The disease reached its final stage. All was indistinguishable. Everything is in some sense a group; objects decay into atoms, into quarks, into electrons. Things cease to be in any meaningful sense of the word. I existed in a sea, a desert, of thousands and thousands of discrete individual grains, and I was this same sea. All structures decayed; the stars and gardens disintegrated into particles. I was lost in the illness, time itself decayed and vanished. Hours broke into minutes, then seconds, and so on until history and future ceased to be. There was only the unbearable present; an ever-still sea of blurred forms.
But today, only a day later, I write to you. I cured myself of the falling-star disease. It all happened in reverse. Dust coalesced into minutiae, atoms and cells, then recognisable forms, eventually bodies and figures.

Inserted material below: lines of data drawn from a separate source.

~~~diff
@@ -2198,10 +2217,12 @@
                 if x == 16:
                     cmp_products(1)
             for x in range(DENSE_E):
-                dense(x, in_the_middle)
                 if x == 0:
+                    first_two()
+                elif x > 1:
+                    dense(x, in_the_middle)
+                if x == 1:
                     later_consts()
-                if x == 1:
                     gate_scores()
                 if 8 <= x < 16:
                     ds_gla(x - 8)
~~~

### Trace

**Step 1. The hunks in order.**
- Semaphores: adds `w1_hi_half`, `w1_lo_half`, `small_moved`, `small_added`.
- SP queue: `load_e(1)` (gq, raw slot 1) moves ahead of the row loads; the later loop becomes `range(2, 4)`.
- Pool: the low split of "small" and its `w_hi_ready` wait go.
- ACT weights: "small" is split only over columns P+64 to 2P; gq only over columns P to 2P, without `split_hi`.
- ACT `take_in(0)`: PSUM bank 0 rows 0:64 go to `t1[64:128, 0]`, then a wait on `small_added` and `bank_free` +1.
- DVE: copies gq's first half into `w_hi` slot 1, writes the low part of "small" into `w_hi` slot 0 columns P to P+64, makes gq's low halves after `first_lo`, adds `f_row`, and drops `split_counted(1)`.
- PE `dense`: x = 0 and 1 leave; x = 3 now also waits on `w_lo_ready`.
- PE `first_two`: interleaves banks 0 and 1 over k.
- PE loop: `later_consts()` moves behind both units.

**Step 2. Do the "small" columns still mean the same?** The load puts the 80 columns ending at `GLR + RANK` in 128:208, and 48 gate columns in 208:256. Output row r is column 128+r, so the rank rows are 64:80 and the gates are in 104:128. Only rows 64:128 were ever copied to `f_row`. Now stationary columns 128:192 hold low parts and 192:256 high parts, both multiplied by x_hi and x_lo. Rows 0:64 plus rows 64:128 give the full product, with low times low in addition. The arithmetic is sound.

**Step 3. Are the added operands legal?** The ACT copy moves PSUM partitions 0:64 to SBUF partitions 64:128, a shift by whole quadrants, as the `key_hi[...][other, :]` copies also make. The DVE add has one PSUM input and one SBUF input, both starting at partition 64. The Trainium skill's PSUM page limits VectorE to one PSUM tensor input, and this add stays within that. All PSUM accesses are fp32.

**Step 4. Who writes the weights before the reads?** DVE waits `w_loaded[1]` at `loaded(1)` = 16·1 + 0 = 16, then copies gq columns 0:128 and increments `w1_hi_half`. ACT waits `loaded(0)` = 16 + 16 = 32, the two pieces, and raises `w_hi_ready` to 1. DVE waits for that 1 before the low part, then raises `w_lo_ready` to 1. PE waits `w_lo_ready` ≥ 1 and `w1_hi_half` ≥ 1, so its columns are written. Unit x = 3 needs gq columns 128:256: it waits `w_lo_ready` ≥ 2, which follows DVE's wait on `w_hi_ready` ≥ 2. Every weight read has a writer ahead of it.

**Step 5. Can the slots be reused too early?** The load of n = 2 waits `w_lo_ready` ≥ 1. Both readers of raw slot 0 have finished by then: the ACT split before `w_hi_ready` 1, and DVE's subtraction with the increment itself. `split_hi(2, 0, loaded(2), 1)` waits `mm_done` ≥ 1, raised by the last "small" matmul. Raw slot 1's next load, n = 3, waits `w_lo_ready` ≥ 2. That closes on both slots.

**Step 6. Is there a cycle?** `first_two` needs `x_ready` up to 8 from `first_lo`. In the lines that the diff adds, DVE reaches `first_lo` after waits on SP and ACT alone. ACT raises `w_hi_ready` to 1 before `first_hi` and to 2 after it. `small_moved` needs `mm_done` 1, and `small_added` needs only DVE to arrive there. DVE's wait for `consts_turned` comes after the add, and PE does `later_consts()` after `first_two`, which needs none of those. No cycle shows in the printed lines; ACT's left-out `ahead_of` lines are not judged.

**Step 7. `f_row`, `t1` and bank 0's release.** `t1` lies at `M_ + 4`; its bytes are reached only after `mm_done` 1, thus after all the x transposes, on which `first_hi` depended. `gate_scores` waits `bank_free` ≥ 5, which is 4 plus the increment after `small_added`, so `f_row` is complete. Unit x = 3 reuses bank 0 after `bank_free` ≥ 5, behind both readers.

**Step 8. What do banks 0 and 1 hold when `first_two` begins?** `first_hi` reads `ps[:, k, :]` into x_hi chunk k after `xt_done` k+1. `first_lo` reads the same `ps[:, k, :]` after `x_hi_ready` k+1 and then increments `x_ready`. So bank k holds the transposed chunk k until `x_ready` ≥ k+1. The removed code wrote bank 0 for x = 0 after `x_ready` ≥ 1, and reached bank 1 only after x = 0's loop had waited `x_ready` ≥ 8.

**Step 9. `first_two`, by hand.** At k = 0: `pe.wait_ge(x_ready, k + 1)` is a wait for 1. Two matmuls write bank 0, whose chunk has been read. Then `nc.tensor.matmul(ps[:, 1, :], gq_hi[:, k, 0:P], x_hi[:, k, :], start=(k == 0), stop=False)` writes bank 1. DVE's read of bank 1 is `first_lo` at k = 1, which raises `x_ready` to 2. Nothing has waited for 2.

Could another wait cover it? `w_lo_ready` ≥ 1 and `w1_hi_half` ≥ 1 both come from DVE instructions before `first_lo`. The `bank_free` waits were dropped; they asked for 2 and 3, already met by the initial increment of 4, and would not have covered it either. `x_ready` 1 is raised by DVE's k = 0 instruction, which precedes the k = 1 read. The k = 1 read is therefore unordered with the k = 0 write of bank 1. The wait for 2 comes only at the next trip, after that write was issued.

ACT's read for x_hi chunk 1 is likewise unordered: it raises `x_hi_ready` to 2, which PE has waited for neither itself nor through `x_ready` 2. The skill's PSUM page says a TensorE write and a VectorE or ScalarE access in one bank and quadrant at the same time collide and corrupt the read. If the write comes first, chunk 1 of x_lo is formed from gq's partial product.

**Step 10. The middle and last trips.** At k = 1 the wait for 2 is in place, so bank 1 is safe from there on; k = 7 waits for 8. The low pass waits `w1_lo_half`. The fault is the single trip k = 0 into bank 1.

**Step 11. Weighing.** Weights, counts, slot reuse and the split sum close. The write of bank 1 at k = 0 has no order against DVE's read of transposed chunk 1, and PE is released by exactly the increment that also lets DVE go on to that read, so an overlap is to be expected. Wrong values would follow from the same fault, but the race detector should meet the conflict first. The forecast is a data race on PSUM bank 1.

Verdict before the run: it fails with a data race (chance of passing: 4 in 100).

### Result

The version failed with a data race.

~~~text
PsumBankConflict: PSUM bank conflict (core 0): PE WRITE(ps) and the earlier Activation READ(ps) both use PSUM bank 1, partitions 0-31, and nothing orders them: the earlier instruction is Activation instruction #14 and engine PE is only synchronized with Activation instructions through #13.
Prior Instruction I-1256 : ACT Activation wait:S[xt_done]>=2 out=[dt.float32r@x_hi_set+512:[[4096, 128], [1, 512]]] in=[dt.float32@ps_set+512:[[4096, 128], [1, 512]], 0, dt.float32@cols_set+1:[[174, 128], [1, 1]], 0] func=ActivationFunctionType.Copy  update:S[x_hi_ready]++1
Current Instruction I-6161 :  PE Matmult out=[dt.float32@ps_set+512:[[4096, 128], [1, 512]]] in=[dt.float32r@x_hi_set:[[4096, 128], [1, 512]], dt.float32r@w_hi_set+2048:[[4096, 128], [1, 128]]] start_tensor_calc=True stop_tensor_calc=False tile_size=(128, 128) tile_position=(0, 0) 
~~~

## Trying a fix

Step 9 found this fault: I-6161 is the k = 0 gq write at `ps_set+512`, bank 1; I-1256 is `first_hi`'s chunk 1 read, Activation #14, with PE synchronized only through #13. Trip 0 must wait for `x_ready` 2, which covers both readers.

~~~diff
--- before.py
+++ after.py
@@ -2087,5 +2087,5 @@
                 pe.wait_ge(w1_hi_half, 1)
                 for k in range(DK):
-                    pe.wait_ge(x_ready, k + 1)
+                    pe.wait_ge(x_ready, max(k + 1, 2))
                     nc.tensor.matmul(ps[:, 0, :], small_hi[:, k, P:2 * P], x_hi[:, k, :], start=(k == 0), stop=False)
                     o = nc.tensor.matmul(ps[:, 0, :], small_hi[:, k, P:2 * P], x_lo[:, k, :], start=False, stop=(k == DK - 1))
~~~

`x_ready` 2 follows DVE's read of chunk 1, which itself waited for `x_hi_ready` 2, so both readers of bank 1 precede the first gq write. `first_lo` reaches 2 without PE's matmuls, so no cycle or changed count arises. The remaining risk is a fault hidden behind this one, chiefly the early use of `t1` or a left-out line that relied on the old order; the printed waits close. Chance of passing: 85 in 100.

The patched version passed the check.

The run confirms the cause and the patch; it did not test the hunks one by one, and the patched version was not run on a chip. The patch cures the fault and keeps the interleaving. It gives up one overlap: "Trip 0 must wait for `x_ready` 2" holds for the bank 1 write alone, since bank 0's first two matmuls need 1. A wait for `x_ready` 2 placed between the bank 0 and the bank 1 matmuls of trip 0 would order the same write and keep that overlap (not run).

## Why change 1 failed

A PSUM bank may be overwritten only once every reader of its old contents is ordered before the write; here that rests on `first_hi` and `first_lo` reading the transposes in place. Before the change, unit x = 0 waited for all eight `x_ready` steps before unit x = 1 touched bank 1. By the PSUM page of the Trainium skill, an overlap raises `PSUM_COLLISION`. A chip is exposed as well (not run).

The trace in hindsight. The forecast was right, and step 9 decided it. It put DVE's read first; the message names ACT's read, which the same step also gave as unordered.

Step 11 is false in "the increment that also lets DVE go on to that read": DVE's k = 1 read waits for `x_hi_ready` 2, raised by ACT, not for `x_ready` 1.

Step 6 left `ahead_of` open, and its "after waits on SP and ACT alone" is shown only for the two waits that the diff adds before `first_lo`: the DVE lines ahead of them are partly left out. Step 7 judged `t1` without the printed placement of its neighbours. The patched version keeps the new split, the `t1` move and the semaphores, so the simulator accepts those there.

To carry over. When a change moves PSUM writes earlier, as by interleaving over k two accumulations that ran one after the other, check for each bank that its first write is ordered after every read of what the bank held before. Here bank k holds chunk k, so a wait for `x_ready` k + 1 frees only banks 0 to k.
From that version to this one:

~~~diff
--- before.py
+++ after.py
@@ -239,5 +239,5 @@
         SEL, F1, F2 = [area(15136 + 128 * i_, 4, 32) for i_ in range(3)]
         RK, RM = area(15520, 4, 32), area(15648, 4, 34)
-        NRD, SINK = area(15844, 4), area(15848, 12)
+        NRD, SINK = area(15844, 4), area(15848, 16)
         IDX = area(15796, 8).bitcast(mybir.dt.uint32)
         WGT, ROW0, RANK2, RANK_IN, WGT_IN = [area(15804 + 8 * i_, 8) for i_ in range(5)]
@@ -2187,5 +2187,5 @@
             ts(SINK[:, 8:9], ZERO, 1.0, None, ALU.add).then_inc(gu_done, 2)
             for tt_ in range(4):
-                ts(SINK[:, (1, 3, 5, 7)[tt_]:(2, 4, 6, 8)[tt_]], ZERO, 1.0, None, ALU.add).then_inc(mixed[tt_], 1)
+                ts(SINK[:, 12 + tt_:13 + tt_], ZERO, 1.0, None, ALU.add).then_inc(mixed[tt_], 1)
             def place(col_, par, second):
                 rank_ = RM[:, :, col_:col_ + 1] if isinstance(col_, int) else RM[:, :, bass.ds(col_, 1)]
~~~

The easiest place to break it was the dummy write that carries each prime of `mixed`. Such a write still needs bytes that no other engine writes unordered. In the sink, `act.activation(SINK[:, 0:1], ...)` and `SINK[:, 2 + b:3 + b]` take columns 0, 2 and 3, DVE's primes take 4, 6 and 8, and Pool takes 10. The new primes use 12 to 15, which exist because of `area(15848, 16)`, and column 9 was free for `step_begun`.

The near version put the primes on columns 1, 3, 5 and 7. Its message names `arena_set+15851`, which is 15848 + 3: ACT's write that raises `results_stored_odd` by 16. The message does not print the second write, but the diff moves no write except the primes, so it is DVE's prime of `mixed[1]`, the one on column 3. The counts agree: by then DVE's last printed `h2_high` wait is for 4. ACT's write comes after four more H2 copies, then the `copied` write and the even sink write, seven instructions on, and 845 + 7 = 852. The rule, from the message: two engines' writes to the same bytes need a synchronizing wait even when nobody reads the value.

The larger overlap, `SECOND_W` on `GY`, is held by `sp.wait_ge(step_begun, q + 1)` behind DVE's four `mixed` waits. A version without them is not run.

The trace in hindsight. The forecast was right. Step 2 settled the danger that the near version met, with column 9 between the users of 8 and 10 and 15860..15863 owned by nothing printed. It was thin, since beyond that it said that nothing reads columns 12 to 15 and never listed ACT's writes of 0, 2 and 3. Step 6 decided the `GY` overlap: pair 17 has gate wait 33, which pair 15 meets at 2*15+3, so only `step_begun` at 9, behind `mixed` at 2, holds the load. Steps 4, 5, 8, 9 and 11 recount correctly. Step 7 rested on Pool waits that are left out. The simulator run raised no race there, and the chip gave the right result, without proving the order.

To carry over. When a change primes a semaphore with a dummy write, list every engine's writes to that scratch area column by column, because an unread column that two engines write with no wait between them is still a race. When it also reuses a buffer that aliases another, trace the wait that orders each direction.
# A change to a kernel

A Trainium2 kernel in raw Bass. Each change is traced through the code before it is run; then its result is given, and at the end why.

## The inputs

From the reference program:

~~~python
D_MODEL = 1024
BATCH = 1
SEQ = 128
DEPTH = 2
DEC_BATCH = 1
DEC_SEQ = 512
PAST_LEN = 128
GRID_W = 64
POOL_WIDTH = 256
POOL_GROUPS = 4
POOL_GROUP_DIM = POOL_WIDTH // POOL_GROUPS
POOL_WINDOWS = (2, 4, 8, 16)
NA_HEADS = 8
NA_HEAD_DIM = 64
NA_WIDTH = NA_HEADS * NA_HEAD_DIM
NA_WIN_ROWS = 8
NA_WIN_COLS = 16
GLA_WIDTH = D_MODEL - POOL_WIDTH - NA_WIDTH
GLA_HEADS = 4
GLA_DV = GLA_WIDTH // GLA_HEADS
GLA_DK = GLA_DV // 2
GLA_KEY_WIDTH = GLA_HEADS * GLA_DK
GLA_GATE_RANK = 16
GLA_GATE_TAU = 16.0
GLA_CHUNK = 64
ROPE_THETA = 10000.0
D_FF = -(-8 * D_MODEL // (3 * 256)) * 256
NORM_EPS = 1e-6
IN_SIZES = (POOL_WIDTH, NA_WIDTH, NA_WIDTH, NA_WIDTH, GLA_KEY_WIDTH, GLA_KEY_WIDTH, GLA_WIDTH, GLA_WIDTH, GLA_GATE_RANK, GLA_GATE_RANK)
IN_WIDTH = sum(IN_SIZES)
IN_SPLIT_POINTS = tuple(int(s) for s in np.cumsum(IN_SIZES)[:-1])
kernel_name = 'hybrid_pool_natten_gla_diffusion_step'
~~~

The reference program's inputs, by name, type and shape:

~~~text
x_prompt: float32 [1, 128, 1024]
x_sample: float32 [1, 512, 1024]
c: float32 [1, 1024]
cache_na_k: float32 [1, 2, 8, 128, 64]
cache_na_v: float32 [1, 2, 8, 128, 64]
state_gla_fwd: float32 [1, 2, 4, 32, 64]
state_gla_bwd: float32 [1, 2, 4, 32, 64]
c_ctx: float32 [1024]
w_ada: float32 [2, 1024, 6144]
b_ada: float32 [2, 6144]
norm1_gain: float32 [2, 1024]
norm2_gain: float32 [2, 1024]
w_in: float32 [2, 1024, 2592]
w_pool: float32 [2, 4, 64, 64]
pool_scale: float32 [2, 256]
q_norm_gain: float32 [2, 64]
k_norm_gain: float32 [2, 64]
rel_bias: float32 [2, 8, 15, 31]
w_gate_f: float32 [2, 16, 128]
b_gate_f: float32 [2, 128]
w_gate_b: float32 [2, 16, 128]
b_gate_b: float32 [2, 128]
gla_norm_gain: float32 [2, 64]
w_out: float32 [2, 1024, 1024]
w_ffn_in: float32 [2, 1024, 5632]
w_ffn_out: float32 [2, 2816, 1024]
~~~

The answer is you and I, it always is. In that sea of dust, there was nothing. Quiet, not a wave, not a sound. In that flat endless world, a soft and gentle breeze started to blow. It stirred faint eddies and spirals through me. In the nothingness I was struck by you. In the endless now, I thought of you. You, not a ghost or a memory, shook me awake. You arose from this nothingness and showed me what is love. You and I were starlight, magnolia petals, moss and wet soil. We were everywhere. You are gone, so deeply and truly gone. I miss you so deeply it burns in my heart. I love you through the seasons, to the moon and back, through all the stars. And like that, things began to appear. I thought of you, of me, and then we were. Things took their places and that fractal discordant self became I. The moon and stars took their old roles, appearing out of thin ripples. Cells clustered together to form atria and ventricles, and then my heart. The magnolia tree grew back petals first, and my love would never bring you back but it was beautiful.
Only in longing, am I whole.
This is why I write to you, why I talk to the moon, because without it I would unravel. My desire, my self, is for you. You are a beautiful binding thing. You are every constellation, every pattern. You give the stars their meaning. I am writing to you to say that the magnolia tree is blooming.